Case No: 8:16-cv-2669-T-30JSS
KAREN BELYEA,
Defendant.
___________________________________/
ORDER
THIS MATTER is before the Court on Defendant’s Motion to Compel the Plaintiff to (1)
Provide Rule 26 Initial Disclosures, (2) Produce Documents, (3) Provide Answer to
Interrogatories, and (4) for the Award for Reasonable Attorney’s Fees (“Motion to Compel”) (Dkt.
49) and Defendant’s Motion to Determine the Sufficiency of Plaintiff’s Responses and Objections
to Request for Admissions (“Motion to Determine Sufficiency”) (Dkt. 50). Upon consideration
and for the reasons explained below, the Motion to Compel is granted in part and denied in part,
and the Motion to Determine Sufficiency is granted.
BACKGROUND
On September 9, 2016, Viable Resources, Inc. (“VR”) filed a Verified Complaint for
Injunctive Relief and Damages against Defendant Karen Belyea, alleging breach of contract,
violation of the Florida Uniform Trade Secrets Act, tortious interference with business relations,
and unjust enrichment in connection with Ms. Belyea’s resignation from VR and subsequent
employment with VR’s customer. (Dkt. 2.) On September 29, 2017, Defendant filed her Motion
to Compel and Motion to Determine Sufficiency. (Dkts. 49, 50.) Plaintiff’s responses to the
motions were due October 13, 2017. When Plaintiff did not file responses by that date, the Court
ordered Plaintiff to file responses on or before October 23, 2017, and advised Plaintiff that failure
to respond would result in the Court considering the motions unopposed. (Dkt. 52.) To date,
Plaintiff has failed to file responses to the motions.
APPLICABLE STANDARDS
A party is entitled to obtain discovery regarding any non-privileged matter that is relevant
to any party’s claim or defense and proportional to the needs of the case. Fed. R. Civ. P. 26(b)(1).
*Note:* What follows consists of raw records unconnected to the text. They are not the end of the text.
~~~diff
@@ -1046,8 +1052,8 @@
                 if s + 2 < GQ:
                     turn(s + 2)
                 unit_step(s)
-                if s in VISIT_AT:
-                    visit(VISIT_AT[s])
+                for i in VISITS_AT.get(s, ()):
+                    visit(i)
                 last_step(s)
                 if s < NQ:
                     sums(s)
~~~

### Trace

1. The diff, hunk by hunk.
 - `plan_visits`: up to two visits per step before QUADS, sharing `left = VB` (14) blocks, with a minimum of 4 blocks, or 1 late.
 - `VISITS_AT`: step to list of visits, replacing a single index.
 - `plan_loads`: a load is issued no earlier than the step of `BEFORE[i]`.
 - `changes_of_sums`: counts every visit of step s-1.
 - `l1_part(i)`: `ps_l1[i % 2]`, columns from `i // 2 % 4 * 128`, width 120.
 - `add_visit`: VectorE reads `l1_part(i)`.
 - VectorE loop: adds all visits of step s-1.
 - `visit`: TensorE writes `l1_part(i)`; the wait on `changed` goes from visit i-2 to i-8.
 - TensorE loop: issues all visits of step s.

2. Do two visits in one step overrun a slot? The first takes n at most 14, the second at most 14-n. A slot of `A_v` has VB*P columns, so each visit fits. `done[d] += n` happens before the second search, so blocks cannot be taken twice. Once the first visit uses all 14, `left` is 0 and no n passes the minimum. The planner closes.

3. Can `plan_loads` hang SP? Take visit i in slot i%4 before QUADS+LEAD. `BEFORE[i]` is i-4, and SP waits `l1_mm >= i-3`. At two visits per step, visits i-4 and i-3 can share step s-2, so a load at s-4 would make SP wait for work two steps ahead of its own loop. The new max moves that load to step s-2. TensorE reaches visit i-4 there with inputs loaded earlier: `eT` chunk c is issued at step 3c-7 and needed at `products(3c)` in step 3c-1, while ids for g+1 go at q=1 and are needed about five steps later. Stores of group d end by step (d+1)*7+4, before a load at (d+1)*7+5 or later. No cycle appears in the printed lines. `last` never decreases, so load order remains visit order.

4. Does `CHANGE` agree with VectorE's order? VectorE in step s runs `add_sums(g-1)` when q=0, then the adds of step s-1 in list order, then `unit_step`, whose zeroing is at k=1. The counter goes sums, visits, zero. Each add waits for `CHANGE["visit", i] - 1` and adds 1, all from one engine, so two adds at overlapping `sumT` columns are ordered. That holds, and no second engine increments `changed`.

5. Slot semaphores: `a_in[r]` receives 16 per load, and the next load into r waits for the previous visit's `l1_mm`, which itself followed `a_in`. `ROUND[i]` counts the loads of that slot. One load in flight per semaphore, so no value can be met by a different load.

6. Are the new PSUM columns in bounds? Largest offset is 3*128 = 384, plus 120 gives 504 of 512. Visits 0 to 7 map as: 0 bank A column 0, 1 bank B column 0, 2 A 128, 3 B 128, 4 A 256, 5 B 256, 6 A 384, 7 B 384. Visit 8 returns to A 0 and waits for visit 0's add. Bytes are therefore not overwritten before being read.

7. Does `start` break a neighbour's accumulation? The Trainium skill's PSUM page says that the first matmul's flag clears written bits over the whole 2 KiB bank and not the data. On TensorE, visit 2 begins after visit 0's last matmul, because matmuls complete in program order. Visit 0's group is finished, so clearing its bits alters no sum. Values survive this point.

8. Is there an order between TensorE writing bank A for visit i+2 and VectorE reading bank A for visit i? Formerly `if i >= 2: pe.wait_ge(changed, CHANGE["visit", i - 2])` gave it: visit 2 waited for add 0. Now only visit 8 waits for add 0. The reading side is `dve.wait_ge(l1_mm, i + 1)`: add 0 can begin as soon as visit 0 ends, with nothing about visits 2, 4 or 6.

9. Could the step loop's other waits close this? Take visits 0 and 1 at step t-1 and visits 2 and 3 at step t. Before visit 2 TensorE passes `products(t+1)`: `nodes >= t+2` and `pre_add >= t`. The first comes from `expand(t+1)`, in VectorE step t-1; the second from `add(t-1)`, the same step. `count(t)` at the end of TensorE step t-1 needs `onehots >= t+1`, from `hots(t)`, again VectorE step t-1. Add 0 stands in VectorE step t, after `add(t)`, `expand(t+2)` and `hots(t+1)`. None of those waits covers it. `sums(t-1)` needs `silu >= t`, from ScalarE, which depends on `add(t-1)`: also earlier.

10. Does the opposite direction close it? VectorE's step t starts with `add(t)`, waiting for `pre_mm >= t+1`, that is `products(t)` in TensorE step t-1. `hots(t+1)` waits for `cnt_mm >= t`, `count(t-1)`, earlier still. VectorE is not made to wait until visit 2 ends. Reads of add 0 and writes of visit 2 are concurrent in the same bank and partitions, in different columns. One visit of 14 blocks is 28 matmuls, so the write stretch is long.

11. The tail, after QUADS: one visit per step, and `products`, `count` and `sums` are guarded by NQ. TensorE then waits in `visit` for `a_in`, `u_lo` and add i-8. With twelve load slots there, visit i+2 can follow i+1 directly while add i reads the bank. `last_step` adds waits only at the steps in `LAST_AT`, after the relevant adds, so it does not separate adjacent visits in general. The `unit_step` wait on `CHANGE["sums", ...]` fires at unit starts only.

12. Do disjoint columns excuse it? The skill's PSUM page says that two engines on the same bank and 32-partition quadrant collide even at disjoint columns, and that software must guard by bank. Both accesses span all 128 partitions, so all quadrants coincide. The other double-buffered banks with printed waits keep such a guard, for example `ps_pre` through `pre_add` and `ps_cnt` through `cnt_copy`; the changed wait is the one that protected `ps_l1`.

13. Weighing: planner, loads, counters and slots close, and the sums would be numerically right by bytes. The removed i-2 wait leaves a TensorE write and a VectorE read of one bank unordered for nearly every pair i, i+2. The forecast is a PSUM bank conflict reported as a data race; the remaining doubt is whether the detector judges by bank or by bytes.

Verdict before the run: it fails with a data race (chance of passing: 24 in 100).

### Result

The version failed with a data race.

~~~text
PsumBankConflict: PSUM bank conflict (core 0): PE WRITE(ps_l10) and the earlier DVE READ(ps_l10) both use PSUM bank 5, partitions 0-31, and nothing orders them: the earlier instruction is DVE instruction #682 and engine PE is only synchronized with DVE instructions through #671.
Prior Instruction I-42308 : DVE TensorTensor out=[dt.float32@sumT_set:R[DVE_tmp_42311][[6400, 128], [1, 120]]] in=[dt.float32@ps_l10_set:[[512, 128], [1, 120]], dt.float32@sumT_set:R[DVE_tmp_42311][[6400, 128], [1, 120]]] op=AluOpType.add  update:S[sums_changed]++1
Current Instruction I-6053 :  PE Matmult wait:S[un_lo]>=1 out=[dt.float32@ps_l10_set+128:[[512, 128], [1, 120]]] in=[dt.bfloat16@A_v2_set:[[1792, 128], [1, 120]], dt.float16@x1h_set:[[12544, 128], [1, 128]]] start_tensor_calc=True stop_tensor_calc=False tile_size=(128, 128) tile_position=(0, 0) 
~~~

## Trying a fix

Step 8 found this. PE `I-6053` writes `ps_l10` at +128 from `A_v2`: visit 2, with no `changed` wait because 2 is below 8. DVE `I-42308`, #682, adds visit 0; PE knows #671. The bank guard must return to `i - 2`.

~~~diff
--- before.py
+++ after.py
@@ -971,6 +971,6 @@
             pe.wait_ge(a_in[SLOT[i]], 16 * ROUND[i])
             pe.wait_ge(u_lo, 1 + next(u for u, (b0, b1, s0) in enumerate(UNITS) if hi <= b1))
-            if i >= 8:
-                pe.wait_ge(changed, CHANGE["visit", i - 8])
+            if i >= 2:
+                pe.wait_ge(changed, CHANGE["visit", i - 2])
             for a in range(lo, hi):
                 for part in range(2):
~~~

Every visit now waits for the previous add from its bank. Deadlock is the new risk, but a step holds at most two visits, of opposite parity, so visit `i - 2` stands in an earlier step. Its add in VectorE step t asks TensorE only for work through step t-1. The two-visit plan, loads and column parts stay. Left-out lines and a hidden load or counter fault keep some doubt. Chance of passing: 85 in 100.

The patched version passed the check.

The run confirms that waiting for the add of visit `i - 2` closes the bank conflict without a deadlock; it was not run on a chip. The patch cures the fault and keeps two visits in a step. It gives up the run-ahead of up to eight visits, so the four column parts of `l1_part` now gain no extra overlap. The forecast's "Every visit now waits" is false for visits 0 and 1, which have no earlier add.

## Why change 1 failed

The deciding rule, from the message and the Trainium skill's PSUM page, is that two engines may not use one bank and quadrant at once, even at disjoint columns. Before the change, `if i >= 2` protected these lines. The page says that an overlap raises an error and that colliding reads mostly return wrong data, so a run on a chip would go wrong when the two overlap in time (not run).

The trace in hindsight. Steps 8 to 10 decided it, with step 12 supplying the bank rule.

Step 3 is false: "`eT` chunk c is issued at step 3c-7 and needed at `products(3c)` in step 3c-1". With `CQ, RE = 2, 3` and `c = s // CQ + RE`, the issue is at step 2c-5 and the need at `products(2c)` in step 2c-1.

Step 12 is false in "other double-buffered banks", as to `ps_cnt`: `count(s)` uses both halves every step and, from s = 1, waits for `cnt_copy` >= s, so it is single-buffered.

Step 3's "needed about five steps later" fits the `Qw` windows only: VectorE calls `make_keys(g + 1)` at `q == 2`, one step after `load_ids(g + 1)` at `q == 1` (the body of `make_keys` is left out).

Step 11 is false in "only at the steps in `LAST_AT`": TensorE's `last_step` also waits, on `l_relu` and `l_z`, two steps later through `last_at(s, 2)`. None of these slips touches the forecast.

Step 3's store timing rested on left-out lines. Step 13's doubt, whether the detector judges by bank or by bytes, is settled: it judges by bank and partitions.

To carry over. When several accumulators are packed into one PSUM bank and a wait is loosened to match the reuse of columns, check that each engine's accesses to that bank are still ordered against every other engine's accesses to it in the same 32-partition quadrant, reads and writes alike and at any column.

Information within this scope of discovery need not be admissible in evidence to be discoverable.
Fed. R. Civ. P. 26(b)(1). The term “relevant” in Rule 26 should encompass “any matter that bears
on, or that reasonably could lead to other matter that could bear on, any issue that is or may be in
the case.” Oppenheimer Fund, Inc. v. Sanders, 437 U.S. 340, 351 (1978). A party may move for
an order compelling disclosure or discovery. Fed. R. Civ. P. 37. An evasive or incomplete
disclosure, answer, or response must be treated as a failure to disclose, answer, or respond. Fed.
R. Civ. P. 37(a)(4). The court has broad discretion in managing pretrial discovery matters and in
deciding to compel discovery. Josendis v. Wall to Wall Residence Repairs, Inc., 662 F.3d 1292,
1306 (11th Cir. 2011); Perez v. Miami-Dade Cnty., 297 F.3d 1255, 1263 (11th Cir. 2002).
ANALYSIS
A.
Defendant’s Motion to Compel
In her Motion to Compel, Defendant first seeks an order compelling Plaintiff to provide its
Federal Rule of Civil Procedure 26(a)(1) initial disclosures. In the parties’ Case Management
Report, the parties agreed to exchange their initial disclosures by May 15, 2017. (Dkt. 46.)
Plaintiff did not serve its initial disclosures on the deadline, and, despite Defendant’s counsel’s
request for the initial disclosures, Plaintiff has not complied.
(Dkt. 49 at 4.)
Defendant’s Motion to Compel is granted as to Plaintiff’s initial disclosures.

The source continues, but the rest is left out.